We reflect on the following questions:
In my last blog, we discuss Quality World Pictures (William Glasser, 1998) as pictures made up of experiences we want to have, people we want to spend time with, and values we espouse. For a parent, it could be getting through the grocery shopping with no meltdowns. For a child with autism, it could simply be about getting the puzzles right. It is important to be mindful that our Quality World Pictures will be different than our children and we have to take an extra effort to comprehend what is important to them. In trying to understand their Quality World Pictures, we can observe or get feedback from teachers, and therapists about the child. For example, who are the people they enjoy being around with most? What type of activities would be calming? What type of activities in class and at playtime are they most engaged in, and what type of learning style are they most receptive to?
It is tempting to compare amongst peers on how advanced another child may be in their skills and abilities and feel your child is less because he/she is “not there yet”. However it is important to remember that every child learns and process information differently and at a different pace. It is helpful to ask the therapists and teachers, what type of learning works best for your child. With the right learning and therapeutic environment, the child will progress eventually. The way children express feelings may be different from how we expect it. For example, “I love you” could be expressed through articulation, or through giving a hug, or through letting you play with them. Doing things differently does not imply as being lesser. As adults, we cope with anxiety and stressful situations in varied ways. Likewise, children who rock and flap their hands when they are anxious demonstrate their coping skills.
Focusing on a specific outcome that we want only will lead us to neglect the effort the child has put in daily, and instead focus on how much they measure up to our internal expectations. Instead, we focus on GROWTH. Perhaps flapping is a progress from having a meltdown in the grocery store.
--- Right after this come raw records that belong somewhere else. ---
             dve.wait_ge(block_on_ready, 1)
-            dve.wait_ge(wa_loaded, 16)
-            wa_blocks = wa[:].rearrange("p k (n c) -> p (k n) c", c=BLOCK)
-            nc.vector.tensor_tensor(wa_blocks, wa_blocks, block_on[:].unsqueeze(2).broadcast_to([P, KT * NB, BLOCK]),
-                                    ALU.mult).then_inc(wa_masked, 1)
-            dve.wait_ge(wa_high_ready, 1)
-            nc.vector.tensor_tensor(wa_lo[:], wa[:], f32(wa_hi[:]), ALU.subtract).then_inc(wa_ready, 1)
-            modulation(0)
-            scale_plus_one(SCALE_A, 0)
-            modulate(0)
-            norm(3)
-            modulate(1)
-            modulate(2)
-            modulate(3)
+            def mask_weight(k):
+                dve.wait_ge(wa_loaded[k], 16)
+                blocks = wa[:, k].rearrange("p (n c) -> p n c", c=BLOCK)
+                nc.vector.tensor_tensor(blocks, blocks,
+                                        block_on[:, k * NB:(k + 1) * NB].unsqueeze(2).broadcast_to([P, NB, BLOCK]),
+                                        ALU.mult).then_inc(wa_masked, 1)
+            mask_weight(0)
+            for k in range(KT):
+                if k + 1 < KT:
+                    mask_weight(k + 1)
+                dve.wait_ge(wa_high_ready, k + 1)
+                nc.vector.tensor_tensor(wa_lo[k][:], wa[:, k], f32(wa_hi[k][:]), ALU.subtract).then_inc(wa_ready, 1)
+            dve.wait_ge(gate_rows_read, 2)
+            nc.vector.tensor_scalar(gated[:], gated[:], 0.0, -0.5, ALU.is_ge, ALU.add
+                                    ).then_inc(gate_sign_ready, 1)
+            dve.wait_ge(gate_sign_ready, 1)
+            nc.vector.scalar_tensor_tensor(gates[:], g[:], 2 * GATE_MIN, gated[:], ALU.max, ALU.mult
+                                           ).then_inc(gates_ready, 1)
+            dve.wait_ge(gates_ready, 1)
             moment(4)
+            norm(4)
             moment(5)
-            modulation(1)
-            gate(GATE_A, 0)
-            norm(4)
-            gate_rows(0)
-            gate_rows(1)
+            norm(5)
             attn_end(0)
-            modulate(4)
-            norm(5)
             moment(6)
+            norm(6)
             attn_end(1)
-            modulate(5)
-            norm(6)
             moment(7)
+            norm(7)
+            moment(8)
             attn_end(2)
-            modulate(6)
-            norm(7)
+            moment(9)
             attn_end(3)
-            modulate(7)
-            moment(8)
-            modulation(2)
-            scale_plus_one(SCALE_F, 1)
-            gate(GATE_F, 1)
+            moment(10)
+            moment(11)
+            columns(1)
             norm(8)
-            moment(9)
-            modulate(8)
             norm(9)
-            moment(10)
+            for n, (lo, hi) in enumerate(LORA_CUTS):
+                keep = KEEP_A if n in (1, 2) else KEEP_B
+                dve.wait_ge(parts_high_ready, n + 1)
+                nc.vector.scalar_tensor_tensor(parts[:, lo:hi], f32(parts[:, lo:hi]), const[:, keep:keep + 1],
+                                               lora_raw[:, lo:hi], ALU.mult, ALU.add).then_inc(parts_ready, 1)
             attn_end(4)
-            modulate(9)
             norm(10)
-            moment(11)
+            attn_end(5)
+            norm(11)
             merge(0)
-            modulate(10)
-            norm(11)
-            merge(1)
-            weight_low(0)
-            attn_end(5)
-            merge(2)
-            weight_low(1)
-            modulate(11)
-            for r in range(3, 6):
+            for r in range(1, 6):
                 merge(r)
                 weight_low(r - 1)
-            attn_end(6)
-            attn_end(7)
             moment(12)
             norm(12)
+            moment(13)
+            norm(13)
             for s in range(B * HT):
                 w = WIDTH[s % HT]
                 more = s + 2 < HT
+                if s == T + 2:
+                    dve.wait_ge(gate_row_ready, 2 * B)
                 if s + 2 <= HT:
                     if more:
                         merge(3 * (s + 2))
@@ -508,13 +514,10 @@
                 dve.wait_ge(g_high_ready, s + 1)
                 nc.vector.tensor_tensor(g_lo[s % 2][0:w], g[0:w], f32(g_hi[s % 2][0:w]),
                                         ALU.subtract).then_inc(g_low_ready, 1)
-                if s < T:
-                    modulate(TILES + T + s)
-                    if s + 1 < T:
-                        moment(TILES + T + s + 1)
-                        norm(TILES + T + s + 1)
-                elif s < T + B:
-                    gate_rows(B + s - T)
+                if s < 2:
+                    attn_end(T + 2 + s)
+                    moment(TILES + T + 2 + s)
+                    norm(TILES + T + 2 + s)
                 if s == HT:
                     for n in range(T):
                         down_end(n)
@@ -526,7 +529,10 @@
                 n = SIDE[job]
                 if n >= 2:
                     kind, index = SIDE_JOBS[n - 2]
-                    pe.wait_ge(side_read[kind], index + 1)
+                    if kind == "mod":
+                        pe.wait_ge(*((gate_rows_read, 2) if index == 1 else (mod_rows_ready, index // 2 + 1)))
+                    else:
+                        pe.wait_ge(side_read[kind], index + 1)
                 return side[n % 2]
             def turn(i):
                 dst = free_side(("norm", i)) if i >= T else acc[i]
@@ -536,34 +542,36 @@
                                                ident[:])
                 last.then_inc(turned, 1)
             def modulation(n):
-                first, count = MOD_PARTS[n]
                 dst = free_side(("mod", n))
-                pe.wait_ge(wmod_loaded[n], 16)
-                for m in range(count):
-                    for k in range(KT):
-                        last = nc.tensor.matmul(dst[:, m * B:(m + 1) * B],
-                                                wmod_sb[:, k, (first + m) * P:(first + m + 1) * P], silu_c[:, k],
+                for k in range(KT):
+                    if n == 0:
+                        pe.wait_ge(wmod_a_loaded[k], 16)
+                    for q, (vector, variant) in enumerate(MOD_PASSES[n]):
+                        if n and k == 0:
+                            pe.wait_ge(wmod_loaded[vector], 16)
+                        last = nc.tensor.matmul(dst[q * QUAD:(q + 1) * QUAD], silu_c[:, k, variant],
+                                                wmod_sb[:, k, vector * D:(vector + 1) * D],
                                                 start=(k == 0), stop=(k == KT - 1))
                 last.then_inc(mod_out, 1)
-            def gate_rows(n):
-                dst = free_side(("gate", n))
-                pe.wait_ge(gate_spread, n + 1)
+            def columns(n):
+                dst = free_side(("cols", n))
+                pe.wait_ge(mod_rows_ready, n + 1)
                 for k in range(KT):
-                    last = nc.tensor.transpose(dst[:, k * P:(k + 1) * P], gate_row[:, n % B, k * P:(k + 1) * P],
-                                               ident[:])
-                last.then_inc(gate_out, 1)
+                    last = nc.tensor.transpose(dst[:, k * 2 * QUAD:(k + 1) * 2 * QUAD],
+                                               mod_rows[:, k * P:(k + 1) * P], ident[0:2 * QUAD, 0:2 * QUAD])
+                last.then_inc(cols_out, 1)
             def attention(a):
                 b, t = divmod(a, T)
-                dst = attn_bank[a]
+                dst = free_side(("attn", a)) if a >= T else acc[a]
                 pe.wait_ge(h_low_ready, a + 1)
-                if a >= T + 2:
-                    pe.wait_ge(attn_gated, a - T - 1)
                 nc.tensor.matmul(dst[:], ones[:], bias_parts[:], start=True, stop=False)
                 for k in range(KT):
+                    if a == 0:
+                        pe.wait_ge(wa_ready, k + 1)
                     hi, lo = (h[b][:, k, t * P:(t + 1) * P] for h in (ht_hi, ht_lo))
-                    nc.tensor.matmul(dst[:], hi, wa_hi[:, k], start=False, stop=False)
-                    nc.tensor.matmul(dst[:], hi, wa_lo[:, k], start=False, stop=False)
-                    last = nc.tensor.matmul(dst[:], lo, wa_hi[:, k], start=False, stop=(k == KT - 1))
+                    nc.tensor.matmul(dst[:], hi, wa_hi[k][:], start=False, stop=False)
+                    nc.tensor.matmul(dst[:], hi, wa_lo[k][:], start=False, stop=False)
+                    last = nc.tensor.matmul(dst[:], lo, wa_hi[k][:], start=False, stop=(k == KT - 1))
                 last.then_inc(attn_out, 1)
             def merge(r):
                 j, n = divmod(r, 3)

Perhaps playing with puzzles is an improvised way of saying, “ I need some down time”. A parent of a special needs child shared that seeing her son having accomplished so much from years of therapy and hard work serves as a reminder of the remarkable growth the son has made.
So the next time we think about our children, we ask ourselves, “ What can they do this week that they cannot do last week? What new skills have they acquired? What else can we do to help them be at their best everyday?
William Glasser, Choice Theory: A New Psychology of Personal Freedom (New York, USA: HarperCollins Publisher, 1998)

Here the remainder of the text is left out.